Последняя еще пробовала возражать что-то, продолжая обвинять детей, невесть зачем забравшихся в чужую квартиру. Но ее слова звучали уже менее уверенно. Теперь сама она казалась сконфуженной и невольно призадумалась. В самом деле, не перехватила ли она, Велизарова, через край? И то сказать, что общего с ворами и жуликами было у этого жалкого горбатого мальчугана или у его приятельницы, актрисиной крестницы. Теперь Велизарова в душе уже раскаивалась за поднятый ею не вовремя и не к месту переполох, а к довершению всего новая тревога вошла в ее сердце.
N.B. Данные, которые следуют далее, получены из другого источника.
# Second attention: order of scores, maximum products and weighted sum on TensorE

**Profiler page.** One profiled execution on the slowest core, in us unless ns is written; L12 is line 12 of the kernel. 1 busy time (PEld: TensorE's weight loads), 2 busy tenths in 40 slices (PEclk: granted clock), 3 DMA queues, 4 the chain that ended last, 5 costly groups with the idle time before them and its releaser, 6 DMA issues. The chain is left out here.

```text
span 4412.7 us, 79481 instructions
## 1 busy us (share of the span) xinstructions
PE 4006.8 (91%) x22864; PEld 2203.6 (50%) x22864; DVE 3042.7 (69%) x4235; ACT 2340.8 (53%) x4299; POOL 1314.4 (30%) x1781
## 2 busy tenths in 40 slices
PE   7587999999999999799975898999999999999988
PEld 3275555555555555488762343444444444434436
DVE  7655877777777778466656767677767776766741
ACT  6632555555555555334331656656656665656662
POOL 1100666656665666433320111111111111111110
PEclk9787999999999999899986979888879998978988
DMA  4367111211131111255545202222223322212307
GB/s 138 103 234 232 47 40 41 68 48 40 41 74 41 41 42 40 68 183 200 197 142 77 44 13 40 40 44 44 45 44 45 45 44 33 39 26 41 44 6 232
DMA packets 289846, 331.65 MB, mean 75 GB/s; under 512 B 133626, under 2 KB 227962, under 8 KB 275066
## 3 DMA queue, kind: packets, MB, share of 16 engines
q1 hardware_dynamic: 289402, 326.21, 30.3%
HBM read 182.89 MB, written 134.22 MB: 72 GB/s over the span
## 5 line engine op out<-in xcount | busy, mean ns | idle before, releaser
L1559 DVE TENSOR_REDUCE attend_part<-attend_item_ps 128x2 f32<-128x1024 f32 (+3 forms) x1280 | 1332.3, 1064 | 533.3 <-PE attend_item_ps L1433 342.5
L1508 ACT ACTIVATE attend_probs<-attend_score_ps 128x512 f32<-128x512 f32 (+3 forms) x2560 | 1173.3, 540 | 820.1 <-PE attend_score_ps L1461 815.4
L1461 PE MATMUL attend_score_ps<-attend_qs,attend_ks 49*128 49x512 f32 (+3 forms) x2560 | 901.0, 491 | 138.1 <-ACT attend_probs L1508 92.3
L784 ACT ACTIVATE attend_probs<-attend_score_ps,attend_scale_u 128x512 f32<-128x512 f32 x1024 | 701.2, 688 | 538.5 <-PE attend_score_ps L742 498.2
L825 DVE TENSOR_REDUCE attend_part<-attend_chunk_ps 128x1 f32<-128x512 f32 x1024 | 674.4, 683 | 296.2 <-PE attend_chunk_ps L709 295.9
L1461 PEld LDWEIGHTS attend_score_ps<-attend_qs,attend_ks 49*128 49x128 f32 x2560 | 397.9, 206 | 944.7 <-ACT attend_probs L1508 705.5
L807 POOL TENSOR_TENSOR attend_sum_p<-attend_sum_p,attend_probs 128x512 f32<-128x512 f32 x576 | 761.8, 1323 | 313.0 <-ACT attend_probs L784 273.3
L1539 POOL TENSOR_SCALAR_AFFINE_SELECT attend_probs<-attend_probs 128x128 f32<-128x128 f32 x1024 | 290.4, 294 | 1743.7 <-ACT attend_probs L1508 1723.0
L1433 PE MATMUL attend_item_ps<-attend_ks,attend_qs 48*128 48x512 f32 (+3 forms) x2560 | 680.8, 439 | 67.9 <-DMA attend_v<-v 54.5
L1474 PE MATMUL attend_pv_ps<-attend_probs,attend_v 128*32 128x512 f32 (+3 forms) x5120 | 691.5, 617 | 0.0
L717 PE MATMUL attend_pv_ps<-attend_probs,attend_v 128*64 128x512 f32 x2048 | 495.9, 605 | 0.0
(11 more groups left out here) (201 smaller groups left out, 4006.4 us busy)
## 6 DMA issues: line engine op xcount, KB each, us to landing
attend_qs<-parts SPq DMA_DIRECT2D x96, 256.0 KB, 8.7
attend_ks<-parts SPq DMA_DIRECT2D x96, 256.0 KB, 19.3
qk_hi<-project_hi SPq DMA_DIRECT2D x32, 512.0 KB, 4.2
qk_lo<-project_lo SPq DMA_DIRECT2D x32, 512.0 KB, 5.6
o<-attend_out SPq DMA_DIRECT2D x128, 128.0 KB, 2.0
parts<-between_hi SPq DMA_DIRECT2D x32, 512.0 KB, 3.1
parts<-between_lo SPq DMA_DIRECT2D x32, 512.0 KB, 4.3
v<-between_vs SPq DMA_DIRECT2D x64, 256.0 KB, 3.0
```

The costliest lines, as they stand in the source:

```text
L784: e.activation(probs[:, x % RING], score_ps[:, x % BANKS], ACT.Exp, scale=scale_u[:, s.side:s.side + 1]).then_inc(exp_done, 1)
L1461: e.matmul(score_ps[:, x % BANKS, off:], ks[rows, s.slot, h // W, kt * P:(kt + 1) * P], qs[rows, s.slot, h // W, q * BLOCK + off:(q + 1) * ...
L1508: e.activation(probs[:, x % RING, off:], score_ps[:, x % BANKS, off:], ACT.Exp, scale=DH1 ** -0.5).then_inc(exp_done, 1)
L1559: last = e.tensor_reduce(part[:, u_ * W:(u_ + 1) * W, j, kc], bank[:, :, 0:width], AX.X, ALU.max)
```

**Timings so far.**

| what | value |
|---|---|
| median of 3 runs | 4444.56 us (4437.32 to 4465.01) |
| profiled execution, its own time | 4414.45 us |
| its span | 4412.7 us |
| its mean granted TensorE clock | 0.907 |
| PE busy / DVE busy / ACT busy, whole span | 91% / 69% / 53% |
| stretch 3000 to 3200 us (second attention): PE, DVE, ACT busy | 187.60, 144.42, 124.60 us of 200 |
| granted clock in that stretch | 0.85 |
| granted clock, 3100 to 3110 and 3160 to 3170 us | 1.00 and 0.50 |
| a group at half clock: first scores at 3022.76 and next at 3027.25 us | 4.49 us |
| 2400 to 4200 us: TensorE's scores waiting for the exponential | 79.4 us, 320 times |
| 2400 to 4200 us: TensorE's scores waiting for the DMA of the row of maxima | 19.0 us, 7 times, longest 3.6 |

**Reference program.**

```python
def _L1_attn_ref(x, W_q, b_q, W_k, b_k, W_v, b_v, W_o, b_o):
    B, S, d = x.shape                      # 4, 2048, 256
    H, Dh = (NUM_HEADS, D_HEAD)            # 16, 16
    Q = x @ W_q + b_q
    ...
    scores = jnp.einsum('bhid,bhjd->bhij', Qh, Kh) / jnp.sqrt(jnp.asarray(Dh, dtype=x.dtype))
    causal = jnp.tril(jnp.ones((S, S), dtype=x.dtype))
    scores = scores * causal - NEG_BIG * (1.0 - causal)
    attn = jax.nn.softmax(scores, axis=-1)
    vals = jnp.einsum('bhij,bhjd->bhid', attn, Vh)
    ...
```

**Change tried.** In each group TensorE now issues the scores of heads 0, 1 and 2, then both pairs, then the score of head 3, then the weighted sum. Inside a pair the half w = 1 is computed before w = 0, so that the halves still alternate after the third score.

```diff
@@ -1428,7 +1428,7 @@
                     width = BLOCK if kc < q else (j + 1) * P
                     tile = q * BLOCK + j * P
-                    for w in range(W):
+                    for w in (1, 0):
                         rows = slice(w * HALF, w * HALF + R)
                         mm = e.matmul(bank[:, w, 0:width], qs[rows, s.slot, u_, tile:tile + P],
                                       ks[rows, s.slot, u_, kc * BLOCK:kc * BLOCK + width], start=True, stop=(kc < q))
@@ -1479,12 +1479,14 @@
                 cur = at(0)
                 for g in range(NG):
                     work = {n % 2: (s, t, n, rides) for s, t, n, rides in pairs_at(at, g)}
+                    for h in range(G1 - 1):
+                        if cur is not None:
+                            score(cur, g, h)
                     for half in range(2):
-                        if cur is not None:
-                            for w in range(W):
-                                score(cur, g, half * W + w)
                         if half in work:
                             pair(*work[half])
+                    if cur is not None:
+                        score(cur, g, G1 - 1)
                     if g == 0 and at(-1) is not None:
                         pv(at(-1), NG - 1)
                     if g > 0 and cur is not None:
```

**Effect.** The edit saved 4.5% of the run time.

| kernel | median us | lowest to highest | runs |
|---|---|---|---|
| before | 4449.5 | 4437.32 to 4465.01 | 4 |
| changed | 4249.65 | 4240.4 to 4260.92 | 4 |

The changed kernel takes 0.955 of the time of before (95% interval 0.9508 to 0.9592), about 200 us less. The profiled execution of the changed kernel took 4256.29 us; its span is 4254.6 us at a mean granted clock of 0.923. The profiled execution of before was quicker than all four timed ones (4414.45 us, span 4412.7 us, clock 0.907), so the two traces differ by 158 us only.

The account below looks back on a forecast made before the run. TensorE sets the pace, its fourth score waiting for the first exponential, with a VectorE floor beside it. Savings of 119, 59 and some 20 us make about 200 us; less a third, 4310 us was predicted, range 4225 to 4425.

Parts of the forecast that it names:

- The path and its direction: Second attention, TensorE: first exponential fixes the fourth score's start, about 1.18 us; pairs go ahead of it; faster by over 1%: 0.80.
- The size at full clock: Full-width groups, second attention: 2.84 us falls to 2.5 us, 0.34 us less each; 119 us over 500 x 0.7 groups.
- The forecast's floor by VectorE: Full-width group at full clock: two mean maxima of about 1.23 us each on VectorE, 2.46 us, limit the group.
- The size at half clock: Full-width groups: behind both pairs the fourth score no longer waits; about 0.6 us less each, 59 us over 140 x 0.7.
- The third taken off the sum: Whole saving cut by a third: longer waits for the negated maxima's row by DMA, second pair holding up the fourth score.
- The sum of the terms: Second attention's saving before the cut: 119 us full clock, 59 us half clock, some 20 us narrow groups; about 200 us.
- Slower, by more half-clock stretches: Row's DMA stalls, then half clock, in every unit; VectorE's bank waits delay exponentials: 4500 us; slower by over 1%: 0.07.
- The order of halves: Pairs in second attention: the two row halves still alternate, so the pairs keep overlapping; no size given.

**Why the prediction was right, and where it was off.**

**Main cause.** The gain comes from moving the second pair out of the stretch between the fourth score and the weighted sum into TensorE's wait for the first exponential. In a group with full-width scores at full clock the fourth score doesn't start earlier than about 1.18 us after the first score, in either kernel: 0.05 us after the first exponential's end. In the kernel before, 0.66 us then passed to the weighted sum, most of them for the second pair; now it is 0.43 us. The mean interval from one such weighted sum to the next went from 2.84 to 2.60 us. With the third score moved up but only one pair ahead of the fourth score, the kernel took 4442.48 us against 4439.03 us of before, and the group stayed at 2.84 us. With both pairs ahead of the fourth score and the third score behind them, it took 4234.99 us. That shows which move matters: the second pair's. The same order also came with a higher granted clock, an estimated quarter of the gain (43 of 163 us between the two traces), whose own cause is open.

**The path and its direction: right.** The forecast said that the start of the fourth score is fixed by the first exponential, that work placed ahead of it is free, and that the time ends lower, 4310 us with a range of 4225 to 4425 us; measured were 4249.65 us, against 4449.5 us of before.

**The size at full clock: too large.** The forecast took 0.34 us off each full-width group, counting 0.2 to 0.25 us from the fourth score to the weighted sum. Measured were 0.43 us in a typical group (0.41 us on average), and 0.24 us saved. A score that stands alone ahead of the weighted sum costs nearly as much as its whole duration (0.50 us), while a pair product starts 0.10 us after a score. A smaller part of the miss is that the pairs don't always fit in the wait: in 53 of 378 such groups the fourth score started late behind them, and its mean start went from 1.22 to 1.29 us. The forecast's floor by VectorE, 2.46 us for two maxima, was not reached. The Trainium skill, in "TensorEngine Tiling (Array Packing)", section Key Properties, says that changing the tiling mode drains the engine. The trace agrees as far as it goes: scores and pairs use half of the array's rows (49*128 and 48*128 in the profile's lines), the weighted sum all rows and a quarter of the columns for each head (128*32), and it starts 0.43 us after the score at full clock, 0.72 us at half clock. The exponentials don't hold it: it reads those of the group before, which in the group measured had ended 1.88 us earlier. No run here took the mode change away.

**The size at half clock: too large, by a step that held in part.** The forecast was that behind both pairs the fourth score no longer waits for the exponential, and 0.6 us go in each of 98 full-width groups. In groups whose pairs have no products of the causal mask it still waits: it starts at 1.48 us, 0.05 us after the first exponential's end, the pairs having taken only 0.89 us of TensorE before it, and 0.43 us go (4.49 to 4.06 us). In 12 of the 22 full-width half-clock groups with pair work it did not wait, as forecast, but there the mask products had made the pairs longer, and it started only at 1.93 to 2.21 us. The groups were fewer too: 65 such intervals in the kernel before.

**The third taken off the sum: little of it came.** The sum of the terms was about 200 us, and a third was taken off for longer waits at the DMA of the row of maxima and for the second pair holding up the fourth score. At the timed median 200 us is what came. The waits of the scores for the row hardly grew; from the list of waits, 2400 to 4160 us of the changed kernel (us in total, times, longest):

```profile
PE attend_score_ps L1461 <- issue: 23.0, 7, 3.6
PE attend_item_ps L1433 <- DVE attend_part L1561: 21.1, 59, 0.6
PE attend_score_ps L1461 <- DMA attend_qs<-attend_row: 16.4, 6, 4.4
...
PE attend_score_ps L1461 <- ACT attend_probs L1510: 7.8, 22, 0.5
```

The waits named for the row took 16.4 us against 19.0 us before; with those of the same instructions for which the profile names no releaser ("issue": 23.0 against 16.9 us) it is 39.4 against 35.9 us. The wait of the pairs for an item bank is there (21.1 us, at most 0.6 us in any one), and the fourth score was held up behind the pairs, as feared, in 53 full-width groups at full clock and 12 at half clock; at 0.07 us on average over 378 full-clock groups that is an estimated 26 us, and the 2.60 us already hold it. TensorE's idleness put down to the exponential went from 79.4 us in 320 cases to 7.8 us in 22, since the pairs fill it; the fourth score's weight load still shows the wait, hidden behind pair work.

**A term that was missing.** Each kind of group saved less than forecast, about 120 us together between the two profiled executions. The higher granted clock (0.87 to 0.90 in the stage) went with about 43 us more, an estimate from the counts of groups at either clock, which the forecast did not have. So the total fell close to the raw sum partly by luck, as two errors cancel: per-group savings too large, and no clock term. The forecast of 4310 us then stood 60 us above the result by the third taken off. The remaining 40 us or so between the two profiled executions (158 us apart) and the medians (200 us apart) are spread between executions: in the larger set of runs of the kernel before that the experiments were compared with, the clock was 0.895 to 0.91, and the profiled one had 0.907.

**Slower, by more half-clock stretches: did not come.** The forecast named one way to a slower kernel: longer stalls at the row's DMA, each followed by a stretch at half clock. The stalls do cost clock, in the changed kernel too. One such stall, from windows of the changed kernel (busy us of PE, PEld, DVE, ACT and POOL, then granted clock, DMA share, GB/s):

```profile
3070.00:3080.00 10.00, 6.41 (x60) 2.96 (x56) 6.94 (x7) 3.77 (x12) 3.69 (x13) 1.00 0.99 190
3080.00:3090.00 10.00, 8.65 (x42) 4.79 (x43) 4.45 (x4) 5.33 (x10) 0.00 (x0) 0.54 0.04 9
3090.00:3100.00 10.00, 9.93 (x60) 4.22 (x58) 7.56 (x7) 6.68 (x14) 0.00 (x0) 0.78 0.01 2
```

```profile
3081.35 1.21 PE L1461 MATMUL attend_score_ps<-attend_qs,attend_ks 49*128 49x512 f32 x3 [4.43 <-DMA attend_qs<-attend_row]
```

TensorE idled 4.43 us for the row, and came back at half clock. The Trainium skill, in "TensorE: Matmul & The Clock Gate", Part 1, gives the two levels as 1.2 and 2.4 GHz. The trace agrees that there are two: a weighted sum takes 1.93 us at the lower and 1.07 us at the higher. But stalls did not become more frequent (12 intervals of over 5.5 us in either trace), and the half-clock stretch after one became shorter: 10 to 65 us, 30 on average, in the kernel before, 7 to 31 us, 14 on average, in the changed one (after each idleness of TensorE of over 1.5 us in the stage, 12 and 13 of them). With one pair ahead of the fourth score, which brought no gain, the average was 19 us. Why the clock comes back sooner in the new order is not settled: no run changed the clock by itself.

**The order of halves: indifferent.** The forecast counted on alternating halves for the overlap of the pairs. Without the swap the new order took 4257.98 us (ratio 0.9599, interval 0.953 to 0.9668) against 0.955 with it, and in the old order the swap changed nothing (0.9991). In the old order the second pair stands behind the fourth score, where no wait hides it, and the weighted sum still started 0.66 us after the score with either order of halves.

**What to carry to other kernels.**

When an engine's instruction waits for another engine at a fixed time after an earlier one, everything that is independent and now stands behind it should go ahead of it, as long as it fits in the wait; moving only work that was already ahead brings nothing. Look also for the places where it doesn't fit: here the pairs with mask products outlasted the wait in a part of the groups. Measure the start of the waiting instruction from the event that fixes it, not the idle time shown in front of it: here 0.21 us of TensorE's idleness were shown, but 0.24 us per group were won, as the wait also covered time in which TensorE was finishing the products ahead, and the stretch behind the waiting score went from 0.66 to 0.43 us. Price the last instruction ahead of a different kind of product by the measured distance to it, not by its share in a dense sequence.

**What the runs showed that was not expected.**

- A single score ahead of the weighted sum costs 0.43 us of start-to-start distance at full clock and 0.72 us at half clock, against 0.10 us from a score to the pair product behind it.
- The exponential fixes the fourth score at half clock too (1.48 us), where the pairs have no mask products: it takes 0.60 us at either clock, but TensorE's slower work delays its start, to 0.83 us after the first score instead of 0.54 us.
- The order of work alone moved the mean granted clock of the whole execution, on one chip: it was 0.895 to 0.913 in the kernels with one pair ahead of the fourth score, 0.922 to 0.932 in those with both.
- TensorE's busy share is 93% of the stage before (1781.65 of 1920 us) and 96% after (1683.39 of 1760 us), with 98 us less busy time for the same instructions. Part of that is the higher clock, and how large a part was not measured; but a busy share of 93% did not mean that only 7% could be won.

Она даже заметно изменилась в лице от этой тревоги и испуганными глазами окинула всех этих людей, чужих и враждебных, еще не успевших оставить ее квартиры.
«Батюшки мои! Да что же это такое? Да это я допустила к себе всю эту ораву? – пронеслось в голове старухи. – Не приведи Господи, еще стянут что-нибудь. Разве углядишь тут за ними».
– Елизавета! – вдруг закричала она не по годам звонким голосом. – Чего стоишь, рот разиня? Проводи всех да дверь запри на цепочку. Что у нас здесь: ярмарка, а то рынок, что ли?
– И то, ярмарка. Ишь добра-то сколько понавалено, выбирай что любо, да и только! – пошутил какой-то бойкий паренек из мастеровых.
– А вы, сударыня, напрасно только народ беспокоили. То от воров спасти звали, а то и честью выпроваживаете. Не дело это, – вторила ему недовольным голосом какая-то бедно одетая женщина.
– Пойдем отсюда, Дося, зови своего приятеля, и идемте, дети! – тоном, не допускающим возражений, проговорила Подгорская, беря за руку крестницу и энергично направляясь с нею к дверям.
– Идем, Веня, – шепнула товарищу Дося.
* * *
У подъезда они расстались. Подгорская с крестницей направилась к себе, а Веня стал подниматься по лестнице в свою крошечную квартирку.
Сердце обиженного горбуна то колотилось, то замирало в груди. В душе еще жила только что перенесенная им обида. Ужасное обвинение, брошенное им старухой, не давало покоя мальчику.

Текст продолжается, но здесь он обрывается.